Cite um cenário surpreendente.
“Jekyll and Hyde – O Médico e o Monstro”, do J. C. Serroni, acho que surpreendente é a palavra.

 

Cite uma iluminação surpreendente.
A do Caetano Vilela em “Dueto para um”, que esteve em cartaz no Tucarena.

 

Cite um ator que surpreendeu suas expectativas.
Alguns: Otávio Martins em “Sideman”; Lee Taylor em “Senhora dos Afogados” ;  Germano Melo em “Travesties”; e Eduardo Leão em “Aqui do Lado”.

 

O que não é teatro?
Cinema, Internet, redes sociais são exemplos de coisas que não são teatro, mas podem virar!

 

Que texto você foi ler depois de ter assistido a sua encenação?
“A Vida é Cheia de Som e Fúria”, da Sutil Companhia de Teatro, baseado em “Alta Fidelidade”, do Nick Hornby.

 

A ideia de que tudo é válido na arte cabe no teatro?
Cabe. Se vai ter público é outra coisa.

 

Na era da tecnologia, qual é o futuro do teatro?
O futuro do teatro está no resgate do seu aspecto ritualístico.

 

O teatro é uma ação política? Por quê?
Sim, porque intervêm na vida das pessoas ou pelo menos se pretende a isso. Teatro é uma experiência que pode mudar a forma de enxergar o mundo, a cidade e, consequentemente, a política.

 

Quando a estética se destaca mais do que o texto e os atores?
Quando a história que está sendo contada ou a encenação não são fortes o suficiente para envolver o espectador.

 

Qual encenação lhe vem à memória agora?

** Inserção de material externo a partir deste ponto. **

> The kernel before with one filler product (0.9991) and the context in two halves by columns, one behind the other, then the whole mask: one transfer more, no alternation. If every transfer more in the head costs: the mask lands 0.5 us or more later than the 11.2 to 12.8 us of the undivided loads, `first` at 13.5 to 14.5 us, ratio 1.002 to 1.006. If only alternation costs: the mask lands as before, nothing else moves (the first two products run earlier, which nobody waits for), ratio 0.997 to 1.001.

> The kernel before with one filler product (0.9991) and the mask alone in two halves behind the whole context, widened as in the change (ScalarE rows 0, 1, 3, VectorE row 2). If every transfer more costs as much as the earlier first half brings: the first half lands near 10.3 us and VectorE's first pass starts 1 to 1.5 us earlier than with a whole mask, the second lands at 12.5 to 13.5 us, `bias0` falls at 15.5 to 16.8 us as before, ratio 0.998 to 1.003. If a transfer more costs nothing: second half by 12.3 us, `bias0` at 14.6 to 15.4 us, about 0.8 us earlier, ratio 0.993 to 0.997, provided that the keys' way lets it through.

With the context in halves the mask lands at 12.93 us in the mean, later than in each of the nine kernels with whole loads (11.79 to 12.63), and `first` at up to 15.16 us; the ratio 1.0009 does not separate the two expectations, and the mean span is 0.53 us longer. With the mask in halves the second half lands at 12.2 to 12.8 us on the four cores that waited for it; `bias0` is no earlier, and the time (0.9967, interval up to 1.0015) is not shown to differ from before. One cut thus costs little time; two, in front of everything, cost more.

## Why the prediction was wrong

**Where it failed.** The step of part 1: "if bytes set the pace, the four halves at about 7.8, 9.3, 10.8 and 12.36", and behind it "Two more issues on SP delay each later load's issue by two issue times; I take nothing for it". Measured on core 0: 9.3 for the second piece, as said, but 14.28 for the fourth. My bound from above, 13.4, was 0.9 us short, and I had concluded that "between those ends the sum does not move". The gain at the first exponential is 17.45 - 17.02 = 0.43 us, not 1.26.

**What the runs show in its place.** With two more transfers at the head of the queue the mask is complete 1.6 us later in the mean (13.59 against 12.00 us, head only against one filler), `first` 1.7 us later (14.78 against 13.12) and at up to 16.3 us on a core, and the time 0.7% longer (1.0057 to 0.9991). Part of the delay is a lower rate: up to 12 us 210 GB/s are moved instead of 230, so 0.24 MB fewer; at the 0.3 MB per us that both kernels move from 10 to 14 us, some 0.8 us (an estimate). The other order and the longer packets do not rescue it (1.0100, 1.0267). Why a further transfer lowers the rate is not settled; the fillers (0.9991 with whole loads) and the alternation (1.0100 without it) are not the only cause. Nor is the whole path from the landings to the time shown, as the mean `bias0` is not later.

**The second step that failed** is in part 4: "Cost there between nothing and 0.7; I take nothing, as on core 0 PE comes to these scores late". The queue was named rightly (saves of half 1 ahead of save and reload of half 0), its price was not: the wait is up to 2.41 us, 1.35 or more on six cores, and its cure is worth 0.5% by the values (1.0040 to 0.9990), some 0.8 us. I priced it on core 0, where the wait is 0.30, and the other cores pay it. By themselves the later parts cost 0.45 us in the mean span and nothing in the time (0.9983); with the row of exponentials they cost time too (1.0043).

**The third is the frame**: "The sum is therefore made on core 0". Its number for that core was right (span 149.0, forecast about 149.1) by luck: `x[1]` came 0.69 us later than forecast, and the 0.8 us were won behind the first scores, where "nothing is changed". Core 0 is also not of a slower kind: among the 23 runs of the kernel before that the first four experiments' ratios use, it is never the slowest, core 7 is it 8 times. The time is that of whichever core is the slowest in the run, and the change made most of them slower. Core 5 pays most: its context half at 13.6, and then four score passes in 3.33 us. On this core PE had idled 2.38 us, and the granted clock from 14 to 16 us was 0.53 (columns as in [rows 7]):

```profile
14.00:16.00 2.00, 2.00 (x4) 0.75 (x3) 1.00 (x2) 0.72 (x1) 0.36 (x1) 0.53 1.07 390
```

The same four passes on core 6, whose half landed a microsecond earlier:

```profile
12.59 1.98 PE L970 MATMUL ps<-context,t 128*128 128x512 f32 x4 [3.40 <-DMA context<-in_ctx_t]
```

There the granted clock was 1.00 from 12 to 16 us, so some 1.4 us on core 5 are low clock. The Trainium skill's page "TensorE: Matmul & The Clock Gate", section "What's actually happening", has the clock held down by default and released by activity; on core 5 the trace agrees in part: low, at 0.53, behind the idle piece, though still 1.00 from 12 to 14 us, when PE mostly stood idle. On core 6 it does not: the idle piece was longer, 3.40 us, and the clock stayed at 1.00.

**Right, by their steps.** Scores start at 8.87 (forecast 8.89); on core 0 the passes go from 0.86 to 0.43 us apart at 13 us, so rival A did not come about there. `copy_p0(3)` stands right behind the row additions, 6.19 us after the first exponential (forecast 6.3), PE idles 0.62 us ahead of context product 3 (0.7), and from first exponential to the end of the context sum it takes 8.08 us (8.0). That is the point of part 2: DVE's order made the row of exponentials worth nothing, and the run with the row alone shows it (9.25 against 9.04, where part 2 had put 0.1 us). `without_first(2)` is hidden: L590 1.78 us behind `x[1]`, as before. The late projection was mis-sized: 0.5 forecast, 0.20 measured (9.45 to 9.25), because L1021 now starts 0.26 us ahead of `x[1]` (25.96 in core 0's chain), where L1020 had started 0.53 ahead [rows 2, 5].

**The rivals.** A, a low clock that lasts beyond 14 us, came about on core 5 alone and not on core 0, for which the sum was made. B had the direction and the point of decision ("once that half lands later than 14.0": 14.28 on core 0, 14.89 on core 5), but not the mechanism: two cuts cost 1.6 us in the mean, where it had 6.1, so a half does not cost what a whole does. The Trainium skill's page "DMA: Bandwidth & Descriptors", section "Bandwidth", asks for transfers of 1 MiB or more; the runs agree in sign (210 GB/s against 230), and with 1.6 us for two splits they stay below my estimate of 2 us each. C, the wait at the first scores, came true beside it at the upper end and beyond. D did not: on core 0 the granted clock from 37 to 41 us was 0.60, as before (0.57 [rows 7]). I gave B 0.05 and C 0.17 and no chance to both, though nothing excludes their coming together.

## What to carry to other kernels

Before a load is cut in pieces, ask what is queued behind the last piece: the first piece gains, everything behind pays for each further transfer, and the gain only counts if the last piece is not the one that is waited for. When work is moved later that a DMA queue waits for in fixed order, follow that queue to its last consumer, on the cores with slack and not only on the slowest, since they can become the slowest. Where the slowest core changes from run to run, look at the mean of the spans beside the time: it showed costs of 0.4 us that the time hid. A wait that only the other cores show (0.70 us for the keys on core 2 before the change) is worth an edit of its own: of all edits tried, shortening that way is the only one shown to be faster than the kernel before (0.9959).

Alguma cena específica?
Na montagem parisiense de “A Noviça Rebelde”, dirigida por Emilio Sagi. Durante a cena do festival nazista, atores vestidos de soldados do Terceiro Reich entravam pela plateia como sentinelas. Muitos idosos que viveram a ocupação nazista em Paris durante a Segunda Guerra estavam presentes e não escondiam o mal-estar, alguns até saíam do teatro. Foi impressionante ver uma cena tão impactante em um espetáculo aparentemente “leve”.

 

Em sua biblioteca não podem faltar quais peças de teatro?
“Otelo”, “Hamlet”, “Os Fuzis da Sra. Carrar”, “A Morte do Caixeiro Viajante”, “Um Bonde Chamado Desejo”, “Pigmaleão”, “O Balcão” e “Seis Personagens à Procura de um Autor”, entre outras.

 

Cite um diretor (a), um autor (a) e um ator/atriz que você admira.
Tem muitos, mas vou escolher alguns do meu gênero preferido, o teatro musical: Harold Prince, Stephen Sondheim, Patti Lupone.

 

Qual o papel da sua vida?
Todos os que vivi e que vou viver ainda. Mas sonho em fazer o Iago do “Otelo”.

 

Uma pergunta para William Shakespeare, Nelson Rodrigues, Bertold Brecht ou algum outro autor ou personalidade teatral que você admire.
Minha pergunta vai para o Shakespeare: o que é estar pronto? É tudo? O que é tudo?

 

O teatro está vivo?
Enquanto houver vida, haverá teatro.